Yeah. And for all that academia is a place where you can work on all sorts of wild ideas, it’s also the case that in lots of contexts, academic work gets kind of caught up by the industry thing of the moment. And I think in networking, the hyperscalers have that shape of it’s a legitimately big and important problem and you see that networking papers kind of overwhelmingly want to think about that. There’s like an older fun example of this in the garbage collection world where there’s like a stretch of years where all the garbage collection papers are about Java garbage collection. And Java was like a very particular kind of language with a very particular approach to garbage collection that skewed the way things were done. One interesting aspect of this is the way in which you tune a garbage collector, like you always have to tune a garbage collector, trade off between space and time of how much time are you going to spend collecting and versus how big you’re going to let the heap go. And then the traditional way of doing this in Java collectors is a kind of roofline model where you’re just going to be like, “How much memory can I use? Well, how much memory do you have?” And you sort of say, it’s like you have this big hulking enterprise application and it will run on a box and it’ll be able to use every bit of RAM on that box. And then when it gets close to using it up, then it’ll have to work harder to collect memory. And that’s not like the only, and for many context, not really the best way of tuning it. In fact, OCaml has a very different way of tuning its garbage collector, which operates in percentage terms and a whole different set of heuristics and stuff is in mind. But for a long time, all the papers were structured around this roofline model and then eventually it breaks out of that. And so anyway, I sort of am open to this idea that it’s often useful to break away from the standard thing that everybody is doing. Yeah. So now you’ve been here for a while and worked on some interesting problems here. What are examples of problems that you have seen that come up in the Jane Street context that actually do look different from the problems you see in the outside?
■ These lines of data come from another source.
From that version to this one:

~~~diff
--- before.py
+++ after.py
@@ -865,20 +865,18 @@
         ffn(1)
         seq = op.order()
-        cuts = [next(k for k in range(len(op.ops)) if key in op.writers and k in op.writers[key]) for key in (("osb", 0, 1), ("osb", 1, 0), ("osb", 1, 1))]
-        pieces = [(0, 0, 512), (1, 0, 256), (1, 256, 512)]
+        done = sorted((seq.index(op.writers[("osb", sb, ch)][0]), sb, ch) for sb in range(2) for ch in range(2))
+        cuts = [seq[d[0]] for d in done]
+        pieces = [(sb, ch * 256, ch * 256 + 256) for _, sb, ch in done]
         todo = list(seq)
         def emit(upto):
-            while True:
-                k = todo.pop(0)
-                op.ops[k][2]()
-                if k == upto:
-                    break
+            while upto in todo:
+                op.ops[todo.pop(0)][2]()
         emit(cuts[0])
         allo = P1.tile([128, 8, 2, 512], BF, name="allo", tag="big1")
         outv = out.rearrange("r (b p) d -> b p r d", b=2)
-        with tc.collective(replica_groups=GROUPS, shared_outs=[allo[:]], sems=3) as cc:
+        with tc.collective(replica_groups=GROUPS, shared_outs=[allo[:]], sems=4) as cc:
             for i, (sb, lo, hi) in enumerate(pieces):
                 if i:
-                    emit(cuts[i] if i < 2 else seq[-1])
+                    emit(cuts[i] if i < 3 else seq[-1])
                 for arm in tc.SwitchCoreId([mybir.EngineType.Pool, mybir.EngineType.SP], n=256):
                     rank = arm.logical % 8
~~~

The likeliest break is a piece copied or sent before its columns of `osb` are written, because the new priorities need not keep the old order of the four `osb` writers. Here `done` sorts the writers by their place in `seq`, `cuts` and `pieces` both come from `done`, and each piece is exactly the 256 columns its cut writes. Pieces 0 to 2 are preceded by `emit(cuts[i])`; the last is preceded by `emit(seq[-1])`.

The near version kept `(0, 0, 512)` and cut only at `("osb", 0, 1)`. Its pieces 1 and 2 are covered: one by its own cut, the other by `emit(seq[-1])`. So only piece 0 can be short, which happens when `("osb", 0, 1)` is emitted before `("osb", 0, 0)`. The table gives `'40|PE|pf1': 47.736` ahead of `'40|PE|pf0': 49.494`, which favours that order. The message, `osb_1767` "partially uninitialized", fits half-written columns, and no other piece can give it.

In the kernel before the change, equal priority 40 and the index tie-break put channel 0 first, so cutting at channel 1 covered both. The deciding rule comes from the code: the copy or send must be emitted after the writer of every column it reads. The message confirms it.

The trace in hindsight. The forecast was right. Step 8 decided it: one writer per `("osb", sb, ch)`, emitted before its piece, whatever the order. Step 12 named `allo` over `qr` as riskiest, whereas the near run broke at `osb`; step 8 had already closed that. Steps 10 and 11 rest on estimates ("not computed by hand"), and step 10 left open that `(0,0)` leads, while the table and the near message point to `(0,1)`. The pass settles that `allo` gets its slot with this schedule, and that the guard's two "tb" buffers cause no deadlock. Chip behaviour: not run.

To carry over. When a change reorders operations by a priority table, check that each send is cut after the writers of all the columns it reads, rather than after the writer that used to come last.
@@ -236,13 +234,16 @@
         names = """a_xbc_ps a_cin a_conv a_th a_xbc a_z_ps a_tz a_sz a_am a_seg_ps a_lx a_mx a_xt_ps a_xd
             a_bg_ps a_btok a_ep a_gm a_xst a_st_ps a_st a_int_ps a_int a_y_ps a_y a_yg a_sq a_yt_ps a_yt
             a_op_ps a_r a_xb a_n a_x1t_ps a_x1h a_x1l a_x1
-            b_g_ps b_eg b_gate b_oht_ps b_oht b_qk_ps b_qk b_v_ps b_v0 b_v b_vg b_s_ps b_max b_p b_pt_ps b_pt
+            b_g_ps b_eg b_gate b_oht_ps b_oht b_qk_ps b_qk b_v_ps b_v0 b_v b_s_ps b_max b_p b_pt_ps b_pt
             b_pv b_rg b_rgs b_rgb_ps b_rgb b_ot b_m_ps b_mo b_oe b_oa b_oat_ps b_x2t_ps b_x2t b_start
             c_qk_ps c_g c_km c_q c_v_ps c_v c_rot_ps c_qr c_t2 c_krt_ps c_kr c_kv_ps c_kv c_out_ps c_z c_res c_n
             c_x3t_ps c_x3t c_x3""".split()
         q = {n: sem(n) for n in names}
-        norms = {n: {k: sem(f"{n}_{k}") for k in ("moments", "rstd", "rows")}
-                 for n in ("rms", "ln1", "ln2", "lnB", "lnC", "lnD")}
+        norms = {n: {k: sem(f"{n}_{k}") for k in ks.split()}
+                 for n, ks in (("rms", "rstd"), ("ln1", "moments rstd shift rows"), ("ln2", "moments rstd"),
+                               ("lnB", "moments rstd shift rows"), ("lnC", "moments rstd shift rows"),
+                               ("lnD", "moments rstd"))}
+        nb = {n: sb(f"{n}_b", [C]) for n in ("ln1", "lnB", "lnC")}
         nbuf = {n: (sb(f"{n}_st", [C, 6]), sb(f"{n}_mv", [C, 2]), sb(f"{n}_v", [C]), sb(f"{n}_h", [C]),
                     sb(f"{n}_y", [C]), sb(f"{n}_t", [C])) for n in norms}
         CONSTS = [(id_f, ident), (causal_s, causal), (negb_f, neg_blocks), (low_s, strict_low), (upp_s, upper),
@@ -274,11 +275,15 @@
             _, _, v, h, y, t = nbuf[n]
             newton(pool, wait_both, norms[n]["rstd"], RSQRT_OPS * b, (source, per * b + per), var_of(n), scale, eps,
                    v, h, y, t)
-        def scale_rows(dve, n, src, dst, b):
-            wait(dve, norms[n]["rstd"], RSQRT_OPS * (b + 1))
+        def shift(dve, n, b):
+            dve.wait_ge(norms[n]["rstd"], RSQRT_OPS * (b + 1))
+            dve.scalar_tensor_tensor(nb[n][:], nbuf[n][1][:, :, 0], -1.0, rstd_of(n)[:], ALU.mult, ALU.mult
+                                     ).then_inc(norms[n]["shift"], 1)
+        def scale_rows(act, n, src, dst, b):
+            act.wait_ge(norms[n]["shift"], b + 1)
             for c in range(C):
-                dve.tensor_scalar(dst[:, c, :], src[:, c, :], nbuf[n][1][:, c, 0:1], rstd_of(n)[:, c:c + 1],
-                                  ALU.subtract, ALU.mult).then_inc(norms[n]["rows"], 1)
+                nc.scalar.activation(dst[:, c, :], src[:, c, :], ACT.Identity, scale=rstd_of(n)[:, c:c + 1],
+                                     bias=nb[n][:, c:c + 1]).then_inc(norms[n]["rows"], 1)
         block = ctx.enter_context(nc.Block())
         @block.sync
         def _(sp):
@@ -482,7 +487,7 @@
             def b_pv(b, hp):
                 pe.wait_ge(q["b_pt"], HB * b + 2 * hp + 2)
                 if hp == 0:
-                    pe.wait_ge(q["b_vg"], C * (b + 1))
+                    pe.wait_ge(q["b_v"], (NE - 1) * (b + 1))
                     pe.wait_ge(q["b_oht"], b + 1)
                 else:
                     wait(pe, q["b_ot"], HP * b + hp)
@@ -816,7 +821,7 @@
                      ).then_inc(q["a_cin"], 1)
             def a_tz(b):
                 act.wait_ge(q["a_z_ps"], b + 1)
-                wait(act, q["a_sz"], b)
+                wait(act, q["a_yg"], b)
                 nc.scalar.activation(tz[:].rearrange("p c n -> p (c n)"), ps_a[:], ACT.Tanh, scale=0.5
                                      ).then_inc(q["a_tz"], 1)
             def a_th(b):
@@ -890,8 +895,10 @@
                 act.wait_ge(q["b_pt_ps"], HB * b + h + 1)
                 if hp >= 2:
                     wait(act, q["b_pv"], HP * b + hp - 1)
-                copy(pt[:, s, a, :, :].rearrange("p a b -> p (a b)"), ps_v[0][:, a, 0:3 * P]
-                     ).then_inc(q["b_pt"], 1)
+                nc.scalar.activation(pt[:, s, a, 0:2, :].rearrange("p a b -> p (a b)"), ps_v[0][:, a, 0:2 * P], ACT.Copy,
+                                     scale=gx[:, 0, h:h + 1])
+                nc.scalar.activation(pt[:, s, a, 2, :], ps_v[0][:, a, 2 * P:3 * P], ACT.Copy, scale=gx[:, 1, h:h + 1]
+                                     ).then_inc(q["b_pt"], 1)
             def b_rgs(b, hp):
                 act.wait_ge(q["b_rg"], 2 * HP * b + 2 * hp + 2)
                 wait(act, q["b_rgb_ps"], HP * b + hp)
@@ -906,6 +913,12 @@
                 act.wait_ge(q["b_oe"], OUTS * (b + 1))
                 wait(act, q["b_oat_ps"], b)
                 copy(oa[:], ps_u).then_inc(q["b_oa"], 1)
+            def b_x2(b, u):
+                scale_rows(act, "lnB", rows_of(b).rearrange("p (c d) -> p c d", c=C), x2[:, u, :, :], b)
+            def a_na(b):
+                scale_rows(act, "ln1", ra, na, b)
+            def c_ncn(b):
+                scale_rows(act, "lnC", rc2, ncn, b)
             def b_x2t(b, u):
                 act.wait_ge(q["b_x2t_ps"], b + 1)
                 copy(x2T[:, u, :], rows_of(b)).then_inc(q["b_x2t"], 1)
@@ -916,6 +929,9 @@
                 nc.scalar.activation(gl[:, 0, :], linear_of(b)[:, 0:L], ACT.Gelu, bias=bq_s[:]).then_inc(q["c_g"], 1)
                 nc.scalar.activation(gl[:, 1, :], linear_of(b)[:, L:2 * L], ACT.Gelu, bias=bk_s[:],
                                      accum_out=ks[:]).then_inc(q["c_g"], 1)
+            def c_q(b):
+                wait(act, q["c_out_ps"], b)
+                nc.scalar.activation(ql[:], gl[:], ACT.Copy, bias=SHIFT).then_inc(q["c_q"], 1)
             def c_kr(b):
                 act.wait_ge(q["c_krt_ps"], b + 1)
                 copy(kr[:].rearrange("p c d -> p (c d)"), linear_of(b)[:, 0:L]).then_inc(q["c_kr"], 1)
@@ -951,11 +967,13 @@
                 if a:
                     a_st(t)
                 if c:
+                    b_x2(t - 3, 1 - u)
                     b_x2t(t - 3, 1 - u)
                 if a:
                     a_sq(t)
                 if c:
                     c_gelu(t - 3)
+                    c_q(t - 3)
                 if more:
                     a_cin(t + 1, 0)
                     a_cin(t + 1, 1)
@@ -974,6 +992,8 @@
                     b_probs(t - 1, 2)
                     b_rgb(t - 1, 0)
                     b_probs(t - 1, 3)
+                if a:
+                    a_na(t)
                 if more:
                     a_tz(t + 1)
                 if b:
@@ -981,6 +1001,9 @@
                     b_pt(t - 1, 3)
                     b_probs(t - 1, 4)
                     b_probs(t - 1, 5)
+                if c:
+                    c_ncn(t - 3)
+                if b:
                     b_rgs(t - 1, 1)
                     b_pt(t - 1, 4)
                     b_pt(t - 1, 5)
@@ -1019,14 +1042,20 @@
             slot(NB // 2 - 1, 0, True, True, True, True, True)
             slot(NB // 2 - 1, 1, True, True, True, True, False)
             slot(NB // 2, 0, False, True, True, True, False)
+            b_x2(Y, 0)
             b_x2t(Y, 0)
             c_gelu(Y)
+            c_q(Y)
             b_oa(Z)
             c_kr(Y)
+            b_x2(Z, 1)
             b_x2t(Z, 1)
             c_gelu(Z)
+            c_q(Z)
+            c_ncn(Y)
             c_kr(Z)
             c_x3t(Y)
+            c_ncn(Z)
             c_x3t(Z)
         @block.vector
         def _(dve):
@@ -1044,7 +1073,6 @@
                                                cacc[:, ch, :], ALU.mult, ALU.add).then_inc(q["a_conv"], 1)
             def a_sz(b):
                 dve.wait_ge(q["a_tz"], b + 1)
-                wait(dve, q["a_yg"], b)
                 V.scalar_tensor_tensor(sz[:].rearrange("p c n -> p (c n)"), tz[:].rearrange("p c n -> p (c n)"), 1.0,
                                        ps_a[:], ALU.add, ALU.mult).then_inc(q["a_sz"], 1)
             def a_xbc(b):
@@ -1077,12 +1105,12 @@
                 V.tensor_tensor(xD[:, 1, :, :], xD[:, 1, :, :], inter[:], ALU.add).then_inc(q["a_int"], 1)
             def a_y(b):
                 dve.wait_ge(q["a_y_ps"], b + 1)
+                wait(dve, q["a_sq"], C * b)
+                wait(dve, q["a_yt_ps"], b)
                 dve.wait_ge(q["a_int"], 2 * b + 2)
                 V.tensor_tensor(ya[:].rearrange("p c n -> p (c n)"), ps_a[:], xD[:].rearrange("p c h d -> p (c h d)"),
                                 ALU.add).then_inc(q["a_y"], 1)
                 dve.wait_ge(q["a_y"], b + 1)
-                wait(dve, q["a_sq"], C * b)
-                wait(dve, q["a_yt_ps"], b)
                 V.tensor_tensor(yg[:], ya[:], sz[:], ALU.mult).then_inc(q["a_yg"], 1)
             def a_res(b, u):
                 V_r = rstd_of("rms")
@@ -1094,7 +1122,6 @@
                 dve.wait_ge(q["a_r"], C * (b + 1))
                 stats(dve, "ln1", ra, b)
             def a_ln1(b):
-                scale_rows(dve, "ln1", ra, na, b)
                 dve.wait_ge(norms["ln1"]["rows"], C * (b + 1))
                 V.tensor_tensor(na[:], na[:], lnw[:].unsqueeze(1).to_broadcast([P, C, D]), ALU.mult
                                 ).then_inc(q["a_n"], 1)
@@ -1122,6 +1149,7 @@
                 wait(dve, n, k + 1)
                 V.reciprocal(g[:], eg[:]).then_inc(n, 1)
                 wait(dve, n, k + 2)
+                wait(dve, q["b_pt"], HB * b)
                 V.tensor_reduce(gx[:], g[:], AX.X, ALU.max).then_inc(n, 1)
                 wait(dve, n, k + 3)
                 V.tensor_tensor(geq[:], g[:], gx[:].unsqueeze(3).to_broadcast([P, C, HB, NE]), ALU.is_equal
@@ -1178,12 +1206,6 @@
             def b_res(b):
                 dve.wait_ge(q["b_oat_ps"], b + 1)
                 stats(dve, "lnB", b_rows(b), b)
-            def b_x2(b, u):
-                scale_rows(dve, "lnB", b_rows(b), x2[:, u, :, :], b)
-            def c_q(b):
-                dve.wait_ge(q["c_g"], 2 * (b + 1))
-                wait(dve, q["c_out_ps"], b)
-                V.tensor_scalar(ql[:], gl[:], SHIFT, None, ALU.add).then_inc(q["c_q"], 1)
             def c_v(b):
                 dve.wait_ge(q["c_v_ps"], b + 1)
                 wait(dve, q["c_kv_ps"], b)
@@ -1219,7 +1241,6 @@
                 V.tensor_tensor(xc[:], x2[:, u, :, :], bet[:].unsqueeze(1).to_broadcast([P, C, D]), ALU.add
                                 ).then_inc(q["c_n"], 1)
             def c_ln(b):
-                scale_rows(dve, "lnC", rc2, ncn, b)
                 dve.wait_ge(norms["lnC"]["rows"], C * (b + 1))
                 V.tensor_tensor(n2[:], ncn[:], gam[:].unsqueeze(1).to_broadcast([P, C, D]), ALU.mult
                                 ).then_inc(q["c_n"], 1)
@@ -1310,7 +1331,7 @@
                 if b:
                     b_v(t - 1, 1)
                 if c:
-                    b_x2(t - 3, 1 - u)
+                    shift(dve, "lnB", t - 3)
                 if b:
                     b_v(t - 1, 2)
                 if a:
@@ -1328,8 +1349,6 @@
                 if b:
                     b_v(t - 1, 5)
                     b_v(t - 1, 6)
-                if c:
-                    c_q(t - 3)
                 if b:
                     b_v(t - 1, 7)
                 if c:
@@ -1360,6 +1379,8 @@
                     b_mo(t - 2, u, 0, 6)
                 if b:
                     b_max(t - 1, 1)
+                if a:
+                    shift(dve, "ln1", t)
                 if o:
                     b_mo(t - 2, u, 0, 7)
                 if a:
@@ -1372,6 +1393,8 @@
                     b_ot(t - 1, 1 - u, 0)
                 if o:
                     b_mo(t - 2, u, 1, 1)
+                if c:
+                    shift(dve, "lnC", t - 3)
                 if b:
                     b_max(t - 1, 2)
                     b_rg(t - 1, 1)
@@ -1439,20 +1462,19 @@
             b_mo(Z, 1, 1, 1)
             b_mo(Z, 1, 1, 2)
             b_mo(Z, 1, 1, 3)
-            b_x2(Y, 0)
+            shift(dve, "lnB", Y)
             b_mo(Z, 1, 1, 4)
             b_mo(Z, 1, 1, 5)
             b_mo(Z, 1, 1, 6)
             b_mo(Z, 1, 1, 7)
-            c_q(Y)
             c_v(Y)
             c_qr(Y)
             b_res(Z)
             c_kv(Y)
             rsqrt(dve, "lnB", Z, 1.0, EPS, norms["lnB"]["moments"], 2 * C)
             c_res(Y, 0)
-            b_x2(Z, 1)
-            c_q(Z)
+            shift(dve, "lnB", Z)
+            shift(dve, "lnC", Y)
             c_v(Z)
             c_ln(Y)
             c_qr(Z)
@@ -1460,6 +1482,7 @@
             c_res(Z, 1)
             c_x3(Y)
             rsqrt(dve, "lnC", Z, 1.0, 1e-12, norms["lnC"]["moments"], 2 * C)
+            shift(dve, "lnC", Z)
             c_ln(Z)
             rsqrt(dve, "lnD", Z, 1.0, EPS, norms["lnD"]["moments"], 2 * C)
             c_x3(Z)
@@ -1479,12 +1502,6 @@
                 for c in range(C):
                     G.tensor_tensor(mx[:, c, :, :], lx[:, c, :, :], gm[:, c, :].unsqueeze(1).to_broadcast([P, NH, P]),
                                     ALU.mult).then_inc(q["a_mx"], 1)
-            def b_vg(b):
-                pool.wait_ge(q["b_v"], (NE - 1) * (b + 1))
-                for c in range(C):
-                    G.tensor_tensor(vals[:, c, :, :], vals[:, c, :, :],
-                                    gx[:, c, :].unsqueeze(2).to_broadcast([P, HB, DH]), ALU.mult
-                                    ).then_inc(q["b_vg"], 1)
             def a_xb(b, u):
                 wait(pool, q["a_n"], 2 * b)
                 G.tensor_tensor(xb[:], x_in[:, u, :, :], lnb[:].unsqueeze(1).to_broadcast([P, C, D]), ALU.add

And one example, we wrote a short paper on this just getting at this question of multicast. We’ve already talked about a little bit. So I don’t want to summarize the paper, but the basic story is support for multicast hasn’t gone away, but it’s really been sort of diminishing at the hardware level. And although I think most, if not all trading firms, of course, use multicast because that’s what the exchanges are giving us in terms of data. The trend has been that commodity routers have gotten, they have more features, they have a lot more bandwidth, but they’re getting a little bit slower. So the latency is kind of creeping up as you make more complex pipelines that can do more processing of every packet. And then relative to the growth in things like bandwidth, support for multicast has sort of been flat or even getting a little worse. And so we wrote this paper that was just asking, this is not yet, I wouldn’t say it’s like a looming problem, but if you sort of follow the trends out for some years, it could become an issue. And then in the second part of the paper, we sort of asked, well, what are some really different designs that we could think of? Are there different kinds of fabrics that we could build, maybe things based on optical networks or circuit switching, and there’s interesting trade-offs. You can actually build a fabric that sort of delivers lots of traffic simultaneously to lots of places, but then you have sort of a proliferation of traffic everywhere and you have to filter it. So you sort of have this trade-off between easy, cheap delivery with certain kinds of networks versus the ability to inspect, classify, and then split and drop. And so that’s a paper that I think sort of uniquely could be written in this context.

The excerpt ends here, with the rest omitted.